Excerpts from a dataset
◇ ◇ ◇ ◇ ◇

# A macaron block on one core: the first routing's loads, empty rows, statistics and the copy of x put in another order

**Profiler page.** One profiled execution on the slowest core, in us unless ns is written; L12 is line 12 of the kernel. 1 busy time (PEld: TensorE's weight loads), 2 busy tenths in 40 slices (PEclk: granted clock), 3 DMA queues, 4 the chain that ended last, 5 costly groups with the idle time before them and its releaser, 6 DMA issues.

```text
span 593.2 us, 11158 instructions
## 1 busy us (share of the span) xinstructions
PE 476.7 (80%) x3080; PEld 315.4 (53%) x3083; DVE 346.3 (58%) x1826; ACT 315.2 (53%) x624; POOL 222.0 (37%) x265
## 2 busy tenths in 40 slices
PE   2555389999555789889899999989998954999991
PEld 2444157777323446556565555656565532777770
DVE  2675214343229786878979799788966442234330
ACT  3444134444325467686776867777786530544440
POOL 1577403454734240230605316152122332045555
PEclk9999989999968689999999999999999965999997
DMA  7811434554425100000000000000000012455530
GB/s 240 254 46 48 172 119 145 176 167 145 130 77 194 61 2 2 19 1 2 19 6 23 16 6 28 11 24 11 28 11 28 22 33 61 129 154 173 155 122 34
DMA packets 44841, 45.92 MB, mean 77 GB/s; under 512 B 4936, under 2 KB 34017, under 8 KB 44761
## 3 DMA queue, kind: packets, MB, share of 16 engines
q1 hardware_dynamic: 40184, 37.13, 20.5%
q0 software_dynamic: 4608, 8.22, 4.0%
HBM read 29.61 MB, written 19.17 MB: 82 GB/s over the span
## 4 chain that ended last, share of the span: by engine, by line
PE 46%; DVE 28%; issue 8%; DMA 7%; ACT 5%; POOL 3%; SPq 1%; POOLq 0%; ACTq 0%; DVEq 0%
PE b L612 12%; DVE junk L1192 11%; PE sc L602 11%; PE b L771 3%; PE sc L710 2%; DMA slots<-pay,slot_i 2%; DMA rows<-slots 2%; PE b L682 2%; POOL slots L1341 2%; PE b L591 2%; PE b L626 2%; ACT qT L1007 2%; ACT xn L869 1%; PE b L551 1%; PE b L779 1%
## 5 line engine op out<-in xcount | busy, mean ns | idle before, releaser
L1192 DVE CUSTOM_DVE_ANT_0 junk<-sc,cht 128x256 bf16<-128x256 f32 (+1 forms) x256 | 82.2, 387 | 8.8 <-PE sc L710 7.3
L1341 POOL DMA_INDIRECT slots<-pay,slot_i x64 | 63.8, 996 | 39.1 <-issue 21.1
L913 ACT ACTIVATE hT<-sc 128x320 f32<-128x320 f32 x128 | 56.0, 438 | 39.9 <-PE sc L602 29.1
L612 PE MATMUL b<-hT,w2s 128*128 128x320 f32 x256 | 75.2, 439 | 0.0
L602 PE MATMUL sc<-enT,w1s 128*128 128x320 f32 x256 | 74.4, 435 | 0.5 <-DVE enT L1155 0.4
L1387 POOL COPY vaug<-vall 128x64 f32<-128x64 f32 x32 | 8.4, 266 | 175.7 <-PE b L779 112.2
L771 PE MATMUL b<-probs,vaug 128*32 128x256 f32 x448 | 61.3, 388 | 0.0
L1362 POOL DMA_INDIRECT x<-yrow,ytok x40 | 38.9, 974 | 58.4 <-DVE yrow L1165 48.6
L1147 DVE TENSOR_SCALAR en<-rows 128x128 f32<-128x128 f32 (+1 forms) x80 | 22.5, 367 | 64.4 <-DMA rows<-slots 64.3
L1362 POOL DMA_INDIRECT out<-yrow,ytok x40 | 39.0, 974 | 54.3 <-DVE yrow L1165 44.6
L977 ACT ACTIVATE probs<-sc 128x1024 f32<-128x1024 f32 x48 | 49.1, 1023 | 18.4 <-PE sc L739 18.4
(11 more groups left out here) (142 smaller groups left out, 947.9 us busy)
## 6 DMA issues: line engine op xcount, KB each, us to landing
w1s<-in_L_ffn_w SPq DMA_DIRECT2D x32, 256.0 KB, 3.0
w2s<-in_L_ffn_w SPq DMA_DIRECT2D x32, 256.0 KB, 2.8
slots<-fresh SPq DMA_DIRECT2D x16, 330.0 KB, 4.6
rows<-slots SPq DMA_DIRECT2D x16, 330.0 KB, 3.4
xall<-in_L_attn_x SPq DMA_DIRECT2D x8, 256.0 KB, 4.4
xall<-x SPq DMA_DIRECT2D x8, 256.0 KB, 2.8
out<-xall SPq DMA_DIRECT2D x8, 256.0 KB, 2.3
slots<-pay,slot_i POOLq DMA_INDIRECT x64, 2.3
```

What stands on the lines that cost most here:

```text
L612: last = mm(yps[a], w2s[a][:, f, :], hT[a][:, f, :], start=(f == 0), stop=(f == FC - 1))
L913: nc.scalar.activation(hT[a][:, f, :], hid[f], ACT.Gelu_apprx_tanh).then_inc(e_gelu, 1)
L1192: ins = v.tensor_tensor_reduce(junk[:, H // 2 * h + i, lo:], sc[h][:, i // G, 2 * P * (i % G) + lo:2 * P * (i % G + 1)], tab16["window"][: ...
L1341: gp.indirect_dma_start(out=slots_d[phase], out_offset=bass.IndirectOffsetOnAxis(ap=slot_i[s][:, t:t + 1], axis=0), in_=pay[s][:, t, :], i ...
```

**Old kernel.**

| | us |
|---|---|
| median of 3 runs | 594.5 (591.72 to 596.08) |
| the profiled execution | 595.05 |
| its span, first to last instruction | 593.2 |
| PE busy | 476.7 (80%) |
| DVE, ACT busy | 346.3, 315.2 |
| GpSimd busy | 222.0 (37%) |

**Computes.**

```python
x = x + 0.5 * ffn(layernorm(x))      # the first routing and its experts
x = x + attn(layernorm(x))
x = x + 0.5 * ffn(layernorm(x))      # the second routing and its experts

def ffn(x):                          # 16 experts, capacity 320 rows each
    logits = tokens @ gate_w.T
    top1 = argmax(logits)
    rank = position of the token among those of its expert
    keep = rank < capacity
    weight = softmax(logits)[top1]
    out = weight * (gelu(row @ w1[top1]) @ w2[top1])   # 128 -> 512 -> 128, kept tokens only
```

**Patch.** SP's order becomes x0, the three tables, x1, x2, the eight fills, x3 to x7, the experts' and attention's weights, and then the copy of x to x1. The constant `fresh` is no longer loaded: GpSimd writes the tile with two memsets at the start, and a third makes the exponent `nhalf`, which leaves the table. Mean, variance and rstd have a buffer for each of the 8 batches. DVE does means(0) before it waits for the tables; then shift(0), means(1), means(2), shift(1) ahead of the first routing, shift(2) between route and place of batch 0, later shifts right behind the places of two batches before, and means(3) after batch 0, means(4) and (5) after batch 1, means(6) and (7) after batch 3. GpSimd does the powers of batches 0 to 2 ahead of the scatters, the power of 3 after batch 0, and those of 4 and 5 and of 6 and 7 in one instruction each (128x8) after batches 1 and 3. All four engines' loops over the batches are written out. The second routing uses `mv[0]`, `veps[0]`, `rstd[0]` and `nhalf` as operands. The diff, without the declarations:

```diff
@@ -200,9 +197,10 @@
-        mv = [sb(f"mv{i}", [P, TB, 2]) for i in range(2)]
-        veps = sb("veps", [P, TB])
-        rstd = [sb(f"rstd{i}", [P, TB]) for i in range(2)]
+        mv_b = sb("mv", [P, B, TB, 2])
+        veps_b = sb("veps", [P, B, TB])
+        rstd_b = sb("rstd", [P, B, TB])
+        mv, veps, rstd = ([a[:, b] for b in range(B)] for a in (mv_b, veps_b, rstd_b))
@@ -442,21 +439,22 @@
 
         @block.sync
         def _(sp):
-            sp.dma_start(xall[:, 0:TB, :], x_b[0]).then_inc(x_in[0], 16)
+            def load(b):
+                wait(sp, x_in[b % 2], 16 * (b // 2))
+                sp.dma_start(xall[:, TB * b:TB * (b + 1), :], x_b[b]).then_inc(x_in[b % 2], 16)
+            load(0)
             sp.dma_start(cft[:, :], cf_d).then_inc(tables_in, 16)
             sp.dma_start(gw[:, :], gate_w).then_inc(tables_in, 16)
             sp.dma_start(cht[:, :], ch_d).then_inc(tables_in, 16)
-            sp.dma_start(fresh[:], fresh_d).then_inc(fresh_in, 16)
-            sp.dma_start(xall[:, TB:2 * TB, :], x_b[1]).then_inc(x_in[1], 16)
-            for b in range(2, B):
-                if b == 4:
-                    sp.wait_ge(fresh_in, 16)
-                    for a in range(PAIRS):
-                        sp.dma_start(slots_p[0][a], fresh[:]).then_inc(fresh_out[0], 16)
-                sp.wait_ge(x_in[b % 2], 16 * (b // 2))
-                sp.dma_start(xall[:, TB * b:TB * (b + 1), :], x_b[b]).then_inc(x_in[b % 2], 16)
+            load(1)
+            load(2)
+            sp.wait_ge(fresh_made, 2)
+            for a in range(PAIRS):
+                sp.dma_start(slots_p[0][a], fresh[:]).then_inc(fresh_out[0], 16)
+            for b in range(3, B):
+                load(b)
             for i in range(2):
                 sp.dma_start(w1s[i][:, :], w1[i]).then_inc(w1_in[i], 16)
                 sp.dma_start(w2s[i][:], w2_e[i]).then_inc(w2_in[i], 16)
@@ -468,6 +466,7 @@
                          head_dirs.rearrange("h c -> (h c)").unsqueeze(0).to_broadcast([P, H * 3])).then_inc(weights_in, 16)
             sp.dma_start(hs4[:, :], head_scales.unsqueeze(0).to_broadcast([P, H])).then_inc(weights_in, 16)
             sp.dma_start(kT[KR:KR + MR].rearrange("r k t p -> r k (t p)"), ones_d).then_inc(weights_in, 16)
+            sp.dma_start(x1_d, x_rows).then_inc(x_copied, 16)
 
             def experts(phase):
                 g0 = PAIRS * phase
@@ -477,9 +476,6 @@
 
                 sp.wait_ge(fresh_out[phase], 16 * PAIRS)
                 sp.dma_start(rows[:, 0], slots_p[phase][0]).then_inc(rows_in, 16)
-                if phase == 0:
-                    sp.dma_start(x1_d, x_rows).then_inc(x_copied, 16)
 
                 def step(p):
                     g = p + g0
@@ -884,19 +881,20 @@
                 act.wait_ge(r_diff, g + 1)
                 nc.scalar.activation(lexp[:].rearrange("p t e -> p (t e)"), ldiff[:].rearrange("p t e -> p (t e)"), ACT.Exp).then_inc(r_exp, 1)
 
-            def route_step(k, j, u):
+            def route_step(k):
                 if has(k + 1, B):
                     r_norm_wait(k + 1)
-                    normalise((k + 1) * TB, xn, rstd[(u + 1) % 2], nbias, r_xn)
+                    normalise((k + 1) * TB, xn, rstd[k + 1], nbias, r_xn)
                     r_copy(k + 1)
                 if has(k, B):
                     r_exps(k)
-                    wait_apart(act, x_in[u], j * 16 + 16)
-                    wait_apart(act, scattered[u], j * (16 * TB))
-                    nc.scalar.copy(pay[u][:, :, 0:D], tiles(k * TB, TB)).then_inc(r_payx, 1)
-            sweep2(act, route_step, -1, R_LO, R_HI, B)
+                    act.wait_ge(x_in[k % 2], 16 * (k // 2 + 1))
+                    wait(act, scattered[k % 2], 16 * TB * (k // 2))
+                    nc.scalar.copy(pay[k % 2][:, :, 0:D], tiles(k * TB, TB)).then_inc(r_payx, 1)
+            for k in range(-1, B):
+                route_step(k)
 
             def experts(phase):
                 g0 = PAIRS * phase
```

◇ ◇ ◇ ◇ ◇

Copy every line above in which the string "slices" shows up.

**Profiler page.** One profiled execution on the slowest core, in us unless ns is written; L12 is line 12 of the kernel. 1 busy time (PEld: TensorE's weight loads), 2 busy tenths in 40 slices (PEclk: granted clock), 3 DMA queues, 4 the chain that ended last, 5 costly groups with the idle time before them and its releaser, 6 DMA issues.
## 2 busy tenths in 40 slices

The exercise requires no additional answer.